[LLVMdev] extractelement causes memory access violation - what to do?

Pete Cooper peter_cooper at apple.com
Wed Jul 1 17:03:48 PDT 2015


> On Jul 1, 2015, at 4:48 PM, Hal Finkel <hfinkel at anl.gov> wrote:
> 
> ----- Original Message -----
>> From: "Pete Cooper" <peter_cooper at apple.com>
>> To: "Hal Finkel" <hfinkel at anl.gov>
>> Cc: "LLVMdev" <llvmdev at cs.uiuc.edu>, "Paweł Bylica" <chfast at gmail.com>
>> Sent: Wednesday, July 1, 2015 6:42:41 PM
>> Subject: Re: [LLVMdev] extractelement causes memory access violation - what	to do?
>> 
>> 
>>> On Jul 1, 2015, at 3:45 PM, Hal Finkel <hfinkel at anl.gov> wrote:
>>> 
>>> ----- Original Message -----
>>>> From: "Pete Cooper" <peter_cooper at apple.com>
>>>> To: "Paweł Bylica" <chfast at gmail.com>
>>>> Cc: "Hal Finkel" <hfinkel at anl.gov>, "LLVMdev"
>>>> <llvmdev at cs.uiuc.edu>
>>>> Sent: Wednesday, July 1, 2015 12:08:37 PM
>>>> Subject: Re: [LLVMdev] extractelement causes memory access
>>>> violation - what	to do?
>>>> 
>>>> Sorry for chiming in so late in this.
>>>> 
>>>> So I agree that negative indices are UB, I don’t think thats
>>>> contentious.
>>>> 
>>>> However, I think the issue here is the DAG expansion.

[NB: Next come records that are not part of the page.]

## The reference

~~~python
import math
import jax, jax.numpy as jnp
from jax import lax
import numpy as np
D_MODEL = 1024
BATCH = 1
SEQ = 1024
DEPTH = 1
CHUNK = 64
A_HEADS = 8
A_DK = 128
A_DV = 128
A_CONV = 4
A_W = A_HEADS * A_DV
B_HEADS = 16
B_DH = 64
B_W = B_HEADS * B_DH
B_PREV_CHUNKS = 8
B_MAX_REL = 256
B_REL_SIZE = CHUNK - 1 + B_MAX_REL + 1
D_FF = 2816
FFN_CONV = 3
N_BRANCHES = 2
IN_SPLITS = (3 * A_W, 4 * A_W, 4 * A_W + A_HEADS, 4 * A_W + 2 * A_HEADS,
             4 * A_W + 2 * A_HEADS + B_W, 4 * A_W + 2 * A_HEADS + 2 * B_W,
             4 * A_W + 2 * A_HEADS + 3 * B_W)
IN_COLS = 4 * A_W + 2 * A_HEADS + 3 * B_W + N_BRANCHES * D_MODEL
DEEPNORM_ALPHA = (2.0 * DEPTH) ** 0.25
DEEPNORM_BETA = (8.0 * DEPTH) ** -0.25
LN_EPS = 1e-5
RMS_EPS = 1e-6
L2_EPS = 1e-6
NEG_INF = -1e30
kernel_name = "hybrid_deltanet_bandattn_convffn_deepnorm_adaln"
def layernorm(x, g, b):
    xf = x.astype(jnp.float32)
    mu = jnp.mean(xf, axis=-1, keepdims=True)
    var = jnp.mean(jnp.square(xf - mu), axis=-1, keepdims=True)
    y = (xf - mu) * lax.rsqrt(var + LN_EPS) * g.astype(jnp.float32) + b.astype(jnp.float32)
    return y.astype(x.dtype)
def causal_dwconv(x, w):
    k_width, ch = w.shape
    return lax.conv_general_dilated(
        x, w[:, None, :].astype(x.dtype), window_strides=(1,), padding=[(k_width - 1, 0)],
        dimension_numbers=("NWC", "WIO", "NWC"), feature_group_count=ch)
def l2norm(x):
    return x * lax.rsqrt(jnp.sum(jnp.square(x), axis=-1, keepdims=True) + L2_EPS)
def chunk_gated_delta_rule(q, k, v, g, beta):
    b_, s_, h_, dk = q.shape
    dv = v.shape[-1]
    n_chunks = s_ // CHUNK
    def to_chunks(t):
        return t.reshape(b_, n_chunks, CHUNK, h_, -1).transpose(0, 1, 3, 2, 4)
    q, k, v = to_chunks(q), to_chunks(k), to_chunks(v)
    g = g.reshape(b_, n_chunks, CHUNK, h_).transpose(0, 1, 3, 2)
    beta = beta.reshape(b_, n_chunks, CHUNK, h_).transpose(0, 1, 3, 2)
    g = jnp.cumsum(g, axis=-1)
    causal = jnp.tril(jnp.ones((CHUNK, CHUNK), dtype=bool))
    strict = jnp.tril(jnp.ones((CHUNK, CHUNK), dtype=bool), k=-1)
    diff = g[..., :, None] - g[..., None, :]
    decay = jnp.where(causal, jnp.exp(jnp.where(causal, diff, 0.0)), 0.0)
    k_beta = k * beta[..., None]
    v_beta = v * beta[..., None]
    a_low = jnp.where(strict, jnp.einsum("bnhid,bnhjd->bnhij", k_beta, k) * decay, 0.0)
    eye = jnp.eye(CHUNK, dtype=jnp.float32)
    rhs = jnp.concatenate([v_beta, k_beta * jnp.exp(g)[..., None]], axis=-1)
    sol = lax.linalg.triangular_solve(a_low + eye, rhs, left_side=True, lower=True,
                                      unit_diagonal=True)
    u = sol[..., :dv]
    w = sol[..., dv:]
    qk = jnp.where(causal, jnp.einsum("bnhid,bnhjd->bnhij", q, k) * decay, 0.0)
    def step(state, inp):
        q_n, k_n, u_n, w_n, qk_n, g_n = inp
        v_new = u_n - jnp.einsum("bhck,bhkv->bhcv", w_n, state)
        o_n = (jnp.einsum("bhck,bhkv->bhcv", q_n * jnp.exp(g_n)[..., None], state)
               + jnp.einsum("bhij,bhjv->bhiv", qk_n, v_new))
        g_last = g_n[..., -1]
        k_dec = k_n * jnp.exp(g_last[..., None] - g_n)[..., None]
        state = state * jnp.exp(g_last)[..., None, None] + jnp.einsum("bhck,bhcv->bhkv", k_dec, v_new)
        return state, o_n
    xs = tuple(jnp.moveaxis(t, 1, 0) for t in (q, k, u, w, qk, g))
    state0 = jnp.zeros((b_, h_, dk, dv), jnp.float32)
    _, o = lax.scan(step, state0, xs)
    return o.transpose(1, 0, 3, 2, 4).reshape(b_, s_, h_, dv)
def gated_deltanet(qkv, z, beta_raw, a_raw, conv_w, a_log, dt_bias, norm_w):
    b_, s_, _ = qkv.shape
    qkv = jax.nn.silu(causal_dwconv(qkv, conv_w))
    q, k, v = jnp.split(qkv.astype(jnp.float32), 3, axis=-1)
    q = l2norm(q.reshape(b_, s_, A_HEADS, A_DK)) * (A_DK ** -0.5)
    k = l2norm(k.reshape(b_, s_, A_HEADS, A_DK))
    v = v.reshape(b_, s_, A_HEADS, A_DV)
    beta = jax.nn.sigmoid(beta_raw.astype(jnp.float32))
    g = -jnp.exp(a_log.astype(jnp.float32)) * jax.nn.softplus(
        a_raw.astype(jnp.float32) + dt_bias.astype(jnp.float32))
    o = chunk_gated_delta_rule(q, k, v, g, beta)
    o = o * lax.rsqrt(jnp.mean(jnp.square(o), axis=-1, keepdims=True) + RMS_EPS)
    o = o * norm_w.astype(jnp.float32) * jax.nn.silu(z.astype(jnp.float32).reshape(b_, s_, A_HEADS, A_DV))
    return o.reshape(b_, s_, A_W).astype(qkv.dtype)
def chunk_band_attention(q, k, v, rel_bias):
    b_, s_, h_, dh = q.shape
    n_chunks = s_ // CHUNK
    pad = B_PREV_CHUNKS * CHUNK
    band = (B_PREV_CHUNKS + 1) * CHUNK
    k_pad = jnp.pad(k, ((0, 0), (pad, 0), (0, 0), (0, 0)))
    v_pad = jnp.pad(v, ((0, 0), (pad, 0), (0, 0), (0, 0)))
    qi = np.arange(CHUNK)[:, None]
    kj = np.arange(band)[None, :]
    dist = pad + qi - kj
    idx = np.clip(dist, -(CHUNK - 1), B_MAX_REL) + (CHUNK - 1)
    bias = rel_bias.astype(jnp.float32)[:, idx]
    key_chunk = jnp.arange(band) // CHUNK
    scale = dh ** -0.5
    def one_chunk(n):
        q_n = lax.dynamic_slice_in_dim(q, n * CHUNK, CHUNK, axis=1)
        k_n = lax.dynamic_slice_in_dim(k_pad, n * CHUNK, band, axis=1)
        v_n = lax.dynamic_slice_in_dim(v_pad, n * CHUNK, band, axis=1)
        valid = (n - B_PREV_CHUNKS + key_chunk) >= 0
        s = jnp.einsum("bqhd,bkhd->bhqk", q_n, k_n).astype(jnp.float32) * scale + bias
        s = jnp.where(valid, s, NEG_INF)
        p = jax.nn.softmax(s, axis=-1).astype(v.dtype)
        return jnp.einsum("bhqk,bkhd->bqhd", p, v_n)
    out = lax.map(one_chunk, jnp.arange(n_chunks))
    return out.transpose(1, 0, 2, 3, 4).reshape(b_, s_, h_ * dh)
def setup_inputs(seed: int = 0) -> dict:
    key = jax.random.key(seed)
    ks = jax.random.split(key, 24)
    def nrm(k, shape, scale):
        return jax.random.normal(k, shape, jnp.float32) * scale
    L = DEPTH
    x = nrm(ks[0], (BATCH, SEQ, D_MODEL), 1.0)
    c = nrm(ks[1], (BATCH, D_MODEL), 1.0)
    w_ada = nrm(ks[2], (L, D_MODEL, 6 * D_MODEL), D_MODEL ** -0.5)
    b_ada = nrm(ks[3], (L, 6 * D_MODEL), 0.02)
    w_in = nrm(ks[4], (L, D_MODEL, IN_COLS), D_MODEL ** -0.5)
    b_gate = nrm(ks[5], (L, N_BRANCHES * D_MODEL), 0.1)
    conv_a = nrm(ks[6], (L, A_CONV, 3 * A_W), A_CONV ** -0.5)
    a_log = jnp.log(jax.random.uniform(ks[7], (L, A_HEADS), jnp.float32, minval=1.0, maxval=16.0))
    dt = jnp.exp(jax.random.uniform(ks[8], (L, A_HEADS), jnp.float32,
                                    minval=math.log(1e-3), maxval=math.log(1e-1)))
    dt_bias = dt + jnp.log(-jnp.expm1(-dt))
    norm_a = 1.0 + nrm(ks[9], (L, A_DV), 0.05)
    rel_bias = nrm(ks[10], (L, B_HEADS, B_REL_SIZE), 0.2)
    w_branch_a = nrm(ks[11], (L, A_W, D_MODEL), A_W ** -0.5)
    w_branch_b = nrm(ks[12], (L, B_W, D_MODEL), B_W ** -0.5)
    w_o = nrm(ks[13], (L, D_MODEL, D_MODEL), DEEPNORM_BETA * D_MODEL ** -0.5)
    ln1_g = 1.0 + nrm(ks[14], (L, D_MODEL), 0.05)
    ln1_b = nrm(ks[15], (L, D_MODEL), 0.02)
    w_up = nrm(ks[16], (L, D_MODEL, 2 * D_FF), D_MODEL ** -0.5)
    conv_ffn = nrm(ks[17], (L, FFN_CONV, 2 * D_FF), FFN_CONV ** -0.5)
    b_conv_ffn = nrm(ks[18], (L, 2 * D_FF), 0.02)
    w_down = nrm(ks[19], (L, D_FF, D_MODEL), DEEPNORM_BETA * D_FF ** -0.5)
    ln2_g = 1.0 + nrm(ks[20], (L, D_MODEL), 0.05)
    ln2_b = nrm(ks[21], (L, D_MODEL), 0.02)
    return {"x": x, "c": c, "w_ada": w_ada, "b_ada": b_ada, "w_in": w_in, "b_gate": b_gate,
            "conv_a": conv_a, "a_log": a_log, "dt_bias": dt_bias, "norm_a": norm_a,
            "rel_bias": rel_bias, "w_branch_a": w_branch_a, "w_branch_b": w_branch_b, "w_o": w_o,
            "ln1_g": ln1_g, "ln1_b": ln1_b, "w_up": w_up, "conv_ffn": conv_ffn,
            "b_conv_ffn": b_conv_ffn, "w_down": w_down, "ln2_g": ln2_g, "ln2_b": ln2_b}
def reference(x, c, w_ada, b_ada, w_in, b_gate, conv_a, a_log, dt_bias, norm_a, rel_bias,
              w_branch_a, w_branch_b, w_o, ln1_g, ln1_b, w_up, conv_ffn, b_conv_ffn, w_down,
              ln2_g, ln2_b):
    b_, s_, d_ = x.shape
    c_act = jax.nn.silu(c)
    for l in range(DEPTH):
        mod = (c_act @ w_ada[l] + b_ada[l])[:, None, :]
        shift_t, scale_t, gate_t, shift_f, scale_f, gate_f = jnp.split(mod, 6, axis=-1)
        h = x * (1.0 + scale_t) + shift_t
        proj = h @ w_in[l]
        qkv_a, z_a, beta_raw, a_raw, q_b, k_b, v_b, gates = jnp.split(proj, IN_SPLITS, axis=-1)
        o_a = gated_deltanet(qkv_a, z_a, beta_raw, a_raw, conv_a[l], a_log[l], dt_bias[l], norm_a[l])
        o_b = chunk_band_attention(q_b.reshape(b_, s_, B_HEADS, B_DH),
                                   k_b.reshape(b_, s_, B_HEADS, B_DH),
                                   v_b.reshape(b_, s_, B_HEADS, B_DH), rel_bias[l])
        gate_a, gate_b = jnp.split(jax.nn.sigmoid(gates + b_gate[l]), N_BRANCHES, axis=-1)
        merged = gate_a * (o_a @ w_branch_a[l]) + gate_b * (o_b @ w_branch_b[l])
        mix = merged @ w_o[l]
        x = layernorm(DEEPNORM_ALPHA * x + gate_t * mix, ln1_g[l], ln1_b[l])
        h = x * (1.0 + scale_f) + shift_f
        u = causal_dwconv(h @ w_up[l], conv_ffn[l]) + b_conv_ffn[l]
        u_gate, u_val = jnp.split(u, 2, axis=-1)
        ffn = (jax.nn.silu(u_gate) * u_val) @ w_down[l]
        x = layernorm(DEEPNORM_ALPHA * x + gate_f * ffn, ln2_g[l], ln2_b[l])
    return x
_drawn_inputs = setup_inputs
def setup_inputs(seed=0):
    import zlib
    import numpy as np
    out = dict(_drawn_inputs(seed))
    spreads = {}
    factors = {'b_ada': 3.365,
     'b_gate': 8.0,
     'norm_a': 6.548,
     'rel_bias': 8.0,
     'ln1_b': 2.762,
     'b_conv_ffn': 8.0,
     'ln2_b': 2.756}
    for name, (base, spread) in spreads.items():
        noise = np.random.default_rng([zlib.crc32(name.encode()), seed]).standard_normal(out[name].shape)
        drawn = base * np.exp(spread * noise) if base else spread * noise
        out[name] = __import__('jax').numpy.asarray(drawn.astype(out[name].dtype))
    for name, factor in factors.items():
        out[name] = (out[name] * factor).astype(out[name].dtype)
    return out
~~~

That is the
>>>> point at which we go from UB which would just be hidden in the
>>>> instruction to something which can crash. I think its at that
>>>> point
>>>> where we should mask to ensure that the in memory expansion
>>>> doesn’t
>>>> read out of bounds. On architectures which do the variable extract
>>>> in an instruction, they won’t be penalized by a mask,
>>> 
>>> Why do you feel that they won't be penalized by the mask? Or are
>>> you assuming will adjust the patterns to match the index plus the
>>> mask?
>> Ah, should have explained better.  What I meant was that if i can do
>> the variable extract in a register without going to memory at all
>> (so have suitable legal instructions to do so), then we won’t
>> generate a mask at all.  The mask would only be generated when the
>> legalizer moves the data to memory which we don’t do if its legal.
> 
> Ah, alright.
> 
>>> 
>>>> only the
>>>> memory expansion will be which should be rarer,
>>> 
>>> On some architectures expansion in memory is not particularly
>>> expensive because they have very good store-to-load forwarding.
>>> Adding additional masking instructions into the critical path of
>>> correct code will not be a welcome change.
>> Thats true, so i guess it depends how many architectures need to do
>> variable extracts in memory.  I have no idea if any architectures we
>> support are able to do a variable extract in a register, or if all
>> use memory.
> 
> At least on PowerPC, when using QPX, we can do this using instructions.
> 
>> If most use a register, then penalizing the few who do
>> use memory by inserting a mask seems reasonable.
>>> 
>>>> 
>>>> The point about speculation at the IR level is interesting.
>>>> Personally i’m ok with constant indices being speculated and
>>>> variable not. If we later want to find a good way to ask TTI
>>>> whether
>>>> a variable extract is cheap then we can find a way to do so.
>>> 
>>> It is not about expense, it is about not introducing UB when
>>> speculating the instruction.
>> Yeah, I see what you mean here.  So the user could have written
>> 
>> if (i >= 0) x = extract v[i]
>> 
>> but if we speculate then we aren’t guarded and have UB.  Having the
>> backend insert the mask would fix this, but I agree that someone,
>> somewhere needs to put in the mask if we want to allow speculation
>> here, and the target can’t do the variable extract in a register.
> 
> I'd rather the frontend do this if the language wants it. We can use ComputeKnownBits when we do the speculation check, and so if there is a mask, we'll be fine.
Sounds good.

I assume that if we taught SROA to promote vectors from the stack to registers, and if the vector has a variable extract index, then we’d have to insert the mask there too?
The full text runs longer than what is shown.